Unser Buchtipp: Das Porzellanmädchen von Max Bentow

Mit seinen Psychothrillern um Kommissar Nils Trojan reißt der Autor Max Bentow eine immer größere werdende Leserschaft in seinen Bann und ist ebenfalls ständig auf den deutschen Bestsellerlisten vertreten. In seinem neuesten Buch Das Porzellanmädchen gönnt er seinem beliebten Ermittler jedoch eine Pause und zeigt, dass er auch mit neuen Figuren großartige Geschichten erzählen kann, die einem das Blut in den Adern gefrieren lassen.

Das Porzellanmädchen – Inhalt

Ein junges Mädchen spaziert alleine durch den Wald und genießt den Tag. Ein spontaner Ausflug, niemand weiß, dass sie dort ist. Doch die Idylle endet auf abrupte Weise, als sie von einem unbekannten überwältigt und entführt wird. Der mit einer Gasmaske verhüllte Verbrecher bringt sie in ein abgelegenes Haus, misshandelt sie und behandelt sie wie eine Puppe. Eine Puppe ist auch die einzige Gesellschaft, die sie in dieser ausweglosen Situation hat – ein Geschenk des Wahnsinnigen. Tage vergehen, doch sie erträgt was ihr passiert und schmiedet Fluchtpläne…
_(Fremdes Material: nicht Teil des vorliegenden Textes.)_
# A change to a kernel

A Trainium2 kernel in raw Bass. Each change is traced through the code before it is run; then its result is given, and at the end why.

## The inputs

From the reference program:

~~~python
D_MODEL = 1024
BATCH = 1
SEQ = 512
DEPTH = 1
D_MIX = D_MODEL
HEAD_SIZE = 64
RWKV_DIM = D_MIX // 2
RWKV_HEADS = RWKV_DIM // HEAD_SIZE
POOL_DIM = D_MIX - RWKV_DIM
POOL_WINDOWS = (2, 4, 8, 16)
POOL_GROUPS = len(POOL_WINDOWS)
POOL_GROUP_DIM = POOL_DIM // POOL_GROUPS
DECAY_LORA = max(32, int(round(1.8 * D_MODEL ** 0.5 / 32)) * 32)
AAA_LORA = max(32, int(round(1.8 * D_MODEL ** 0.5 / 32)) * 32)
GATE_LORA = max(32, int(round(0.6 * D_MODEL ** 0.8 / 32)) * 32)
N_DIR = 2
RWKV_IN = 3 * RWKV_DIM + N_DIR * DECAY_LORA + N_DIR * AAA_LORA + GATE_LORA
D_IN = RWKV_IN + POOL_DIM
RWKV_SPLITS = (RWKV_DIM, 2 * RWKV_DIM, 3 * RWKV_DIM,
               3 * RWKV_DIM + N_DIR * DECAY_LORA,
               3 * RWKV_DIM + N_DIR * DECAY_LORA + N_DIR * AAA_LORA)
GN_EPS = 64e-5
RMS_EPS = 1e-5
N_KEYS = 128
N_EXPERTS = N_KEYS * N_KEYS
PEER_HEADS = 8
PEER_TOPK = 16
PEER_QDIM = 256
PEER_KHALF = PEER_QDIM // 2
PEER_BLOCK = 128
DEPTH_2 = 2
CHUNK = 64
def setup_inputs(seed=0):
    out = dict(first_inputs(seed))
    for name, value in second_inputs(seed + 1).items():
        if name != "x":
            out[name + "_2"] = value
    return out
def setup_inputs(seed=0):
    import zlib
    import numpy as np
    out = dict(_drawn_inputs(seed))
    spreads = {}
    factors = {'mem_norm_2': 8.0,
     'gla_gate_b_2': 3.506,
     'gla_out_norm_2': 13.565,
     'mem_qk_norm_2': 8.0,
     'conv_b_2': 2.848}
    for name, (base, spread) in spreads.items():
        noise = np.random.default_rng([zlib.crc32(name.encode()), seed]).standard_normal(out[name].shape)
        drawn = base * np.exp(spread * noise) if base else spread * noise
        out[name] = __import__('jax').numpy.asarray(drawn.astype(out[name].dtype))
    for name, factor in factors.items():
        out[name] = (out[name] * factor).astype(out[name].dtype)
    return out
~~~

Jahre später ist Luna Moor eine bekannte Krimi-Schriftstellerin. Das furchtbare Erlebnis aus ihrer Jugend verarbeitet sie in ihren Büchern, doch die Dämonen ihrer Vergangenheit kann sie auch so nicht abschütteln. Um endlich Klarheit über das Geschehene zu erlangen, beschließt sie das Haus im Wald erneut aufzusuchen. Begleitet wird sie dabei von Leon, dem fünfzehnjährigen Sohn einer Freundin, um den sie sich eigentlich kümmern sollte – und einer unheimlichen Puppe.

Das vermeintlich verlassene Haus hat auch nach all den Jahren nichts von seiner furchteinflößenden Atmosphäre eingebüßt. Es dauert nicht lange, bis sich Luna und Leon der Gefahr bewusst werden, in die sie sich begeben haben. Doch welche Rolle spielt das Manuskript zu Lunas neuem Roman in diesem Albtraum?

Das Porzellanmädchen – Gruselig und verstörend

Bereits die ersten Seiten von „Das Porzellanmädchen“ lassen keinen Zweifel daran, dass es sich beim neuesten Werk von Max Bentow nicht um leichte Kost handelt. Unmittelbar schleift der Bestsellerautor seine Leser und seine Protagonistin in ein Horrorszenario, das auch den Ton für den Rest des Romans setzt. Wer einmal mit dem Lesen beginnt, wird „Das Porzellanmädchen“ garantiert nicht mehr aus der Hand legen wollen.